PROVIDED RECORDS
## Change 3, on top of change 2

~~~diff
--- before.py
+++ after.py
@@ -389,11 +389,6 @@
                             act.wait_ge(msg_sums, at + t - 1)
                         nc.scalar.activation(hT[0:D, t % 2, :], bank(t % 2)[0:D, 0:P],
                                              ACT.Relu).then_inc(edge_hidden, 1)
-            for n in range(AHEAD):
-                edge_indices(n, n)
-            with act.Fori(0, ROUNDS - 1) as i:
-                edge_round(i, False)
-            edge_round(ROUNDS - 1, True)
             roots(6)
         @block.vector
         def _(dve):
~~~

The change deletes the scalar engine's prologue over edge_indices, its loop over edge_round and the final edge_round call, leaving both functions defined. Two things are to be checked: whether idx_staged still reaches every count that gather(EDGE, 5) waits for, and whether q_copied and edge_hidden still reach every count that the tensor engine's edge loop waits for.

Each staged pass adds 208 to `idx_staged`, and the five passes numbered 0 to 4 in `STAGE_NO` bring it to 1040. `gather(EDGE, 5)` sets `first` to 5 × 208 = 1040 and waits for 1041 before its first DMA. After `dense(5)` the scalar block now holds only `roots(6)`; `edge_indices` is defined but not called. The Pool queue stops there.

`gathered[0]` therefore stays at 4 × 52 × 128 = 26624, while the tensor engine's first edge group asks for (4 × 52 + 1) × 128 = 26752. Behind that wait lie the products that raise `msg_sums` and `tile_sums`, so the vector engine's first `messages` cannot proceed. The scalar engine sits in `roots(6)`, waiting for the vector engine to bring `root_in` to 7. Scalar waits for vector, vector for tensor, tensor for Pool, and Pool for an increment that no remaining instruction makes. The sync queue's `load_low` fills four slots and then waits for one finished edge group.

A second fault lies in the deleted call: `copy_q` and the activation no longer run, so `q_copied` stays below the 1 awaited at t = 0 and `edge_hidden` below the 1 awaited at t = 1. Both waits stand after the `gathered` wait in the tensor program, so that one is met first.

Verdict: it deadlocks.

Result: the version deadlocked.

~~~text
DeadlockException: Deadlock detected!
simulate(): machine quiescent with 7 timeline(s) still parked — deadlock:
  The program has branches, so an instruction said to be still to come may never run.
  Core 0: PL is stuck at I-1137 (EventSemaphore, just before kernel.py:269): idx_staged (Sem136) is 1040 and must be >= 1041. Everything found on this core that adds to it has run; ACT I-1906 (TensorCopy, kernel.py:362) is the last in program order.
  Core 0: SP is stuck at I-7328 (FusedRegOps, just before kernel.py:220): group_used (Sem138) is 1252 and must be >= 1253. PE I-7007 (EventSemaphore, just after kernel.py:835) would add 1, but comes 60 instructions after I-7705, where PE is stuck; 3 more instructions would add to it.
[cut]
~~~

EXERCISE INSTRUCTIONS
Repeat the listing exactly.

RESULT
## Change 3, on top of change 2

~~~diff
--- before.py
+++ after.py
@@ -389,11 +389,6 @@
                             act.wait_ge(msg_sums, at + t - 1)
                         nc.scalar.activation(hT[0:D, t % 2, :], bank(t % 2)[0:D, 0:P],
                                              ACT.Relu).then_inc(edge_hidden, 1)
-            for n in range(AHEAD):
-                edge_indices(n, n)
-            with act.Fori(0, ROUNDS - 1) as i:
-                edge_round(i, False)
-            edge_round(ROUNDS - 1, True)
             roots(6)
         @block.vector
         def _(dve):
~~~

The change deletes the scalar engine's prologue over edge_indices, its loop over edge_round and the final edge_round call, leaving both functions defined. Two things are to be checked: whether idx_staged still reaches every count that gather(EDGE, 5) waits for, and whether q_copied and edge_hidden still reach every count that the tensor engine's edge loop waits for.

Each staged pass adds 208 to `idx_staged`, and the five passes numbered 0 to 4 in `STAGE_NO` bring it to 1040. `gather(EDGE, 5)` sets `first` to 5 × 208 = 1040 and waits for 1041 before its first DMA. After `dense(5)` the scalar block now holds only `roots(6)`; `edge_indices` is defined but not called. The Pool queue stops there.

`gathered[0]` therefore stays at 4 × 52 × 128 = 26624, while the tensor engine's first edge group asks for (4 × 52 + 1) × 128 = 26752. Behind that wait lie the products that raise `msg_sums` and `tile_sums`, so the vector engine's first `messages` cannot proceed. The scalar engine sits in `roots(6)`, waiting for the vector engine to bring `root_in` to 7. Scalar waits for vector, vector for tensor, tensor for Pool, and Pool for an increment that no remaining instruction makes. The sync queue's `load_low` fills four slots and then waits for one finished edge group.

A second fault lies in the deleted call: `copy_q` and the activation no longer run, so `q_copied` stays below the 1 awaited at t = 0 and `edge_hidden` below the 1 awaited at t = 1. Both waits stand after the `gathered` wait in the tensor program, so that one is met first.

Verdict: it deadlocks.

Result: the version deadlocked.

~~~text
DeadlockException: Deadlock detected!
simulate(): machine quiescent with 7 timeline(s) still parked — deadlock:
  The program has branches, so an instruction said to be still to come may never run.
  Core 0: PL is stuck at I-1137 (EventSemaphore, just before kernel.py:269): idx_staged (Sem136) is 1040 and must be >= 1041. Everything found on this core that adds to it has run; ACT I-1906 (TensorCopy, kernel.py:362) is the last in program order.
  Core 0: SP is stuck at I-7328 (FusedRegOps, just before kernel.py:220): group_used (Sem138) is 1252 and must be >= 1253. PE I-7007 (EventSemaphore, just after kernel.py:835) would add 1, but comes 60 instructions after I-7705, where PE is stuck; 3 more instructions would add to it.
[cut]
~~~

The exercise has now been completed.